NAMB sees this as an opportunity to work closer with the agency to help clarify the statement, as well as to address other concerns of the mortgage broker community.

The Mortgage Bankers Association, while lauding CFPB for issuing the guidance, suggests the agency needs to "provide examples of mini-correspondent arrangements that have passed (or failed) examinations in future issues of its supervisory highlights," according to a statement from Pete Mills, the trade group's senior vice president of residential policy and member services.

Until CFPB makes an enforcement action under the guidelines, the industry doesn't know "how draconian they are going to be in the punishment for violating" the guidelines, Jacobs says.

The result is likely to be many of these mini-correspondents quitting the business and the investors would be left holding the bag, he continues.

"I believe the mini-correspondent structure in some cases is probably not working the way it is supposed to be," says Jason Madiedo, the president and CEO of Venta Financial Group, a retail and wholesale mortgage banking company based in Las Vegas.

Venta is an agency seller/servicer and also acts as a correspondent seller. Its wholesale operation works the way the channel has traditionally done. Venta underwrites and funds the loans. It does not buy closed loans.

Clients have asked Venta if it will purchase closed loans and it has refused and that has probably cost it some business, says Madiedo, who is also the president of the National Association of Hispanic Real Estate Professionals.

There are those in the third party origination space that are actively marketing to brokers to become mini-correspondents and that is affecting Venta's ability to compete, he says.

"It's an allure that is marketed very heavily in the wholesale space…to become a mini-correspondent," Madiedo says. But this marketing is being done not as a way for a mortgage broker to enhance her business, but as a loophole around the new rules and that is what is driving the segment's growth, he says.

"I think the CFPB was pretty spot on. It's a fine thing for a small independent mortgage brokerage firm to have the desire to become a mortgage banker. But while you are doing that, you don't also get to operate as a mortgage broker and play both sides of the fence."

Soukoulis says his takeaway from the guidance is that "you have to take the risks associated with being a mortgage banker" to be one.

It might be better for these mini-correspondents to remain mortgage brokers, he says. "The broker gets paid a fee to act in the best interests of the consumer, which is why the broker value proposition, in the coming years, is going to come back, stronger than ever."

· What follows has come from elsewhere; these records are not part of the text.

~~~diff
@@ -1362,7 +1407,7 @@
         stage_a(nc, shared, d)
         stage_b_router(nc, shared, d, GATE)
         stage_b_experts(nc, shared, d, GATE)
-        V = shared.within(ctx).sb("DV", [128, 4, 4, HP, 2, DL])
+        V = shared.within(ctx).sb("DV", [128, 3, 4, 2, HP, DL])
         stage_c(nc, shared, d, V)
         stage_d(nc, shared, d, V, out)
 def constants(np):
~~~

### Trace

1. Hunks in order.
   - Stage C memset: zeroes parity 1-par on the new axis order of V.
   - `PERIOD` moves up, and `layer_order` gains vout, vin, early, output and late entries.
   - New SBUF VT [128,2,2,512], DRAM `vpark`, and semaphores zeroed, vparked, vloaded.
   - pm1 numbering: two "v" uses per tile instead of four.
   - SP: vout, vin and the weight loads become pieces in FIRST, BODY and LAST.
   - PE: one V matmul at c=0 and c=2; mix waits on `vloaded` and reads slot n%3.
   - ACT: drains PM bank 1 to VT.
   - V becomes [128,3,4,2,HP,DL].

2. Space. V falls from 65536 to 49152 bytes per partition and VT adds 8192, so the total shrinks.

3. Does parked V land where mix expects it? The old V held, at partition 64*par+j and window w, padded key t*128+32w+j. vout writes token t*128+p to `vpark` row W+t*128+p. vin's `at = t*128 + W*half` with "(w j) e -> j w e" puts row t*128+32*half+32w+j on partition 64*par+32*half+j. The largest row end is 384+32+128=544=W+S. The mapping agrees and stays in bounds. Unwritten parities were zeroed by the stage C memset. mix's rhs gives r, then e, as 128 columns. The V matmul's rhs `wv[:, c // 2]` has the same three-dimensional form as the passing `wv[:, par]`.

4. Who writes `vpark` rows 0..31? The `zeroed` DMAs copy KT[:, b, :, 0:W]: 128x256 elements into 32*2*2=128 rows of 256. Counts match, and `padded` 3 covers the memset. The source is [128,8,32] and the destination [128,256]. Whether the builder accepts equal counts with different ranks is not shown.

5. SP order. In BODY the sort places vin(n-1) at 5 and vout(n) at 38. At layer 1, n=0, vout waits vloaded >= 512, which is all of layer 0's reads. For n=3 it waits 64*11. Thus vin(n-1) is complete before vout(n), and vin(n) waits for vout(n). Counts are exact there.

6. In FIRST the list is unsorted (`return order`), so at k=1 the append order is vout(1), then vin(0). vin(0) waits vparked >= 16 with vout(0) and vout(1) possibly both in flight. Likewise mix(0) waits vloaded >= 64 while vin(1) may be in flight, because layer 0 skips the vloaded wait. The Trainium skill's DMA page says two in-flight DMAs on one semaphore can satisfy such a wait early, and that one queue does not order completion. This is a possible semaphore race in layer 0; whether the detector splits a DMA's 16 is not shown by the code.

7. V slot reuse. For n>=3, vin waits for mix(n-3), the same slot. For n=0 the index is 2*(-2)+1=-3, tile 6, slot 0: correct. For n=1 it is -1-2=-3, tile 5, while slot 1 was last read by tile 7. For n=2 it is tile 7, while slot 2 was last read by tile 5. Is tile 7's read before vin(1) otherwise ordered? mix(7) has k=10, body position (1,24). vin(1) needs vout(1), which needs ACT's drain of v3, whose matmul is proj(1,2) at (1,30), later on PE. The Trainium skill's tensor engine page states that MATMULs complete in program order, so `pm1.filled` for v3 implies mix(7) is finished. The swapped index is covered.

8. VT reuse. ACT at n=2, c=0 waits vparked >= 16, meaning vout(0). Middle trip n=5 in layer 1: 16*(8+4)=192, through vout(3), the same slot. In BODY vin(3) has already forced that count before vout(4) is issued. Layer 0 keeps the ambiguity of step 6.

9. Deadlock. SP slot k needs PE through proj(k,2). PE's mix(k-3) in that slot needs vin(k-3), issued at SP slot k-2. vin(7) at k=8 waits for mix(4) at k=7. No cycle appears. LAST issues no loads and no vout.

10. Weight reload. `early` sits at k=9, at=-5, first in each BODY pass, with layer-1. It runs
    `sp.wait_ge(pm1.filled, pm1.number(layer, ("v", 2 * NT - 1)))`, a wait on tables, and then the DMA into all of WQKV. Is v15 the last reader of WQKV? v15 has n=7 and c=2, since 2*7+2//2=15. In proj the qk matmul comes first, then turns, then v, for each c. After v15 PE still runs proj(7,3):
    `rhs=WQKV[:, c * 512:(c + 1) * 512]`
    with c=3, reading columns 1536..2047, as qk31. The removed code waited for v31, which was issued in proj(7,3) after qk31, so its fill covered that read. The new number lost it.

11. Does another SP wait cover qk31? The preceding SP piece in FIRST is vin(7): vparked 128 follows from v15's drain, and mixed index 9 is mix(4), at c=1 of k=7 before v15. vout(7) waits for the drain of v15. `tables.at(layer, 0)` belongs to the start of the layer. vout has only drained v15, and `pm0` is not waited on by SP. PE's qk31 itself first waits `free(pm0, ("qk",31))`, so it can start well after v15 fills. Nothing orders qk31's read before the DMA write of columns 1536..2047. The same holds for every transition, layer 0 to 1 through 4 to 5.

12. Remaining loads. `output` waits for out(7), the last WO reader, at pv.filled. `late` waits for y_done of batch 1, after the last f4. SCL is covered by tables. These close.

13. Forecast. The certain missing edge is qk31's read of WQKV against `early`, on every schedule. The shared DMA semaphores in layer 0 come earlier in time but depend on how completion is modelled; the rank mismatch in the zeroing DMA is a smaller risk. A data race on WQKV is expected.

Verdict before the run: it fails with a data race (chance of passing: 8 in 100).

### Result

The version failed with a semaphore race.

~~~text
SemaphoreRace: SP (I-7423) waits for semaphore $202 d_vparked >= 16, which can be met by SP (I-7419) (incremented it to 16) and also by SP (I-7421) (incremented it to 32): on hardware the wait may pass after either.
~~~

There should remain a path for mortgage brokers to make the move to become a true mortgage banker and regulators should not restrict such growth, Madiedo adds.

That being said, he doesn't want a mini-correspondent seller with no plan in place to become a traditional correspondent seller.

"It's not today, it is tomorrow, it is a year from now or two years from now, when some type of compliance issue comes up," Madiedo says. As the purchaser of a loan (and then a potential seller to Fannie Mae or Freddie Mac), he worries about whether his company would "be properly covered."

With this guidance, everyone in the mortgage industry whether they participate in the mini-correspondent channel or not, "needs to ask each other 'are we doing the right thing?" Madiedo declares "Are we keeping to the spirit and rules of the law?'

"And if we are not, we should reevaluate how we are doing it and we should put the measures in place to make sure we are doing it right."